CoreLogic Reports Shadow Inventory Continues to Decline in July 2012
October 09, 2012, Irvine, Calif. –
NOTE TO MEDIA: Beginning with this Shadow Inventory Report, the methodology used to estimate CoreLogic shadow inventory data has been enhanced. Specifically, CoreLogic adjusted the roll rate approach by incorporating cure rates to more accurately capture increasing foreclosure timelines. As a result of this methodology revision, previous CoreLogic shadow inventory measurements have been updated and can be found at http://www.corelogic.com/downloadable-docs/shadow-inventory-methodology.pdf. Please refer to the extended methodology section of this report for more detail.

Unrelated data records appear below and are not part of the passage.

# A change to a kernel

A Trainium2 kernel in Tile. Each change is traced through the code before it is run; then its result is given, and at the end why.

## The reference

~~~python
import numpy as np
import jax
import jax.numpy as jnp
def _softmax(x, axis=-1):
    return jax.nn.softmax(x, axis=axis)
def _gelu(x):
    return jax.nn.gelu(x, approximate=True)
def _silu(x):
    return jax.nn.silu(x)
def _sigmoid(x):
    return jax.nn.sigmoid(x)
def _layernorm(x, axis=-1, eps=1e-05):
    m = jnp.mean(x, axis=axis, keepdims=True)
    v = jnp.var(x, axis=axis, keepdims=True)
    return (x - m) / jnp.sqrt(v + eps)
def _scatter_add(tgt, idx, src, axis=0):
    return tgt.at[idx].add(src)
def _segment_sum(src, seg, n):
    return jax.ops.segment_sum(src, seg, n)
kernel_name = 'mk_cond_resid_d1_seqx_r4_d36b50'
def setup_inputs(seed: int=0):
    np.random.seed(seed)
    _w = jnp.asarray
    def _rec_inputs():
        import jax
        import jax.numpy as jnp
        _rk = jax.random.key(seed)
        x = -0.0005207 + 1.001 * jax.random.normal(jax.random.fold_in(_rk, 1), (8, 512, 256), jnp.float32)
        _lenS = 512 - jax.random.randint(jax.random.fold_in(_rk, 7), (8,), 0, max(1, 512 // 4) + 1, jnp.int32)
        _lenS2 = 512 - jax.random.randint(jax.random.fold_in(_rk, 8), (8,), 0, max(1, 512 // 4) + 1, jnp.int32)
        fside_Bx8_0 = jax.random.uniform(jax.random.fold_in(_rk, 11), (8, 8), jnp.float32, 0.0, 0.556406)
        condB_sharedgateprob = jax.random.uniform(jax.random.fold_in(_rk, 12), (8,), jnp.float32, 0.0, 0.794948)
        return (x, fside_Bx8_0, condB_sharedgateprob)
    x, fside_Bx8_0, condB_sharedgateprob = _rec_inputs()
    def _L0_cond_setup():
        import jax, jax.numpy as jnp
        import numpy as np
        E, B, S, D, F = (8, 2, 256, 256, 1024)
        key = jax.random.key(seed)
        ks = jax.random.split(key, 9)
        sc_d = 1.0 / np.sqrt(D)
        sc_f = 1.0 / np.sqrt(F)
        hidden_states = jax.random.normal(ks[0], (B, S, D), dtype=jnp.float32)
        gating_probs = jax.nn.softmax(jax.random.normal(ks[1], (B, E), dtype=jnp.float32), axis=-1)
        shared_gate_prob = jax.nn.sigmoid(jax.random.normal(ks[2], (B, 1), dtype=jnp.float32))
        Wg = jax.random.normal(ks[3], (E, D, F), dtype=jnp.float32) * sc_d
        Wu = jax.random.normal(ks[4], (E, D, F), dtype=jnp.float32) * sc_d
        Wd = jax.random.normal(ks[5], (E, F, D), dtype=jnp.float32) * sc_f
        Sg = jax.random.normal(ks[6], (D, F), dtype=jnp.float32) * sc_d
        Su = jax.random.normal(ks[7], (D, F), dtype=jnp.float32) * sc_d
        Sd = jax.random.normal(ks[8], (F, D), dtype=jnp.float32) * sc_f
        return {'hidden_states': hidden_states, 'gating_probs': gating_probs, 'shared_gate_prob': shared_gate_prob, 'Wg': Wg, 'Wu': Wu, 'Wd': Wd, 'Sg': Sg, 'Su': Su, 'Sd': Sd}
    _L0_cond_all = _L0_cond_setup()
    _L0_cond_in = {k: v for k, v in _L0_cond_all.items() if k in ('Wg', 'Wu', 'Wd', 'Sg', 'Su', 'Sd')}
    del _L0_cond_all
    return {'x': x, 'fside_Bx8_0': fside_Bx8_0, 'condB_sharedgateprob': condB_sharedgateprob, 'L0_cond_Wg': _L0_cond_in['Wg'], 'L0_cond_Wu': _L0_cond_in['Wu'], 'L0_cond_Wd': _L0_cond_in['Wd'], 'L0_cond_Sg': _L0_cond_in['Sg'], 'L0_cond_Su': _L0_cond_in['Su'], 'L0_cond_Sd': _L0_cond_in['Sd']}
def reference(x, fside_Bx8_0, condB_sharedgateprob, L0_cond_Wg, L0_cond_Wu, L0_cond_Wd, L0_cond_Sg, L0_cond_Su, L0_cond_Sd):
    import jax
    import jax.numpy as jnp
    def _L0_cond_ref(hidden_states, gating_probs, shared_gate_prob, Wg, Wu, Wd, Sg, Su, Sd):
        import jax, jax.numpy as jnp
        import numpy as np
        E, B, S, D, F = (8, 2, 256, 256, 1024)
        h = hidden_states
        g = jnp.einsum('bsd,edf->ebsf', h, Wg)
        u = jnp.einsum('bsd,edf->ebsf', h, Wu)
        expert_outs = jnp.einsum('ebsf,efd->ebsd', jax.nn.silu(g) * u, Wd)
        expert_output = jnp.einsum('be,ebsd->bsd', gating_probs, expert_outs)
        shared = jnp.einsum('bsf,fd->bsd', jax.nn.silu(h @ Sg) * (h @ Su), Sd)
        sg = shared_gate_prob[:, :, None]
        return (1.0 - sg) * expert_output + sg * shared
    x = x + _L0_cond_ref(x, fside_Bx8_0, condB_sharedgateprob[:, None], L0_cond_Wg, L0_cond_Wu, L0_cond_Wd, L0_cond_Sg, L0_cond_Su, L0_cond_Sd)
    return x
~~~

—Declines in Shadow Inventory Foreshadow Rise in Prices—
CoreLogic® (NYSE: CLGX), a leading provider of information, analytics and business services, reported today that the current residential shadow inventory as of July 2012 fell to 2.3 million units, representing a supply of six months. This was a 10.2 percent drop from July 2011, when shadow inventory stood at 2.6 million units, which is approximately the same level the country was experiencing in March 2009. Currently, the flow of new seriously delinquent (90 days or more) loans into the shadow inventory has been roughly offset by the equal volume of distressed (short and real estate owned) sales.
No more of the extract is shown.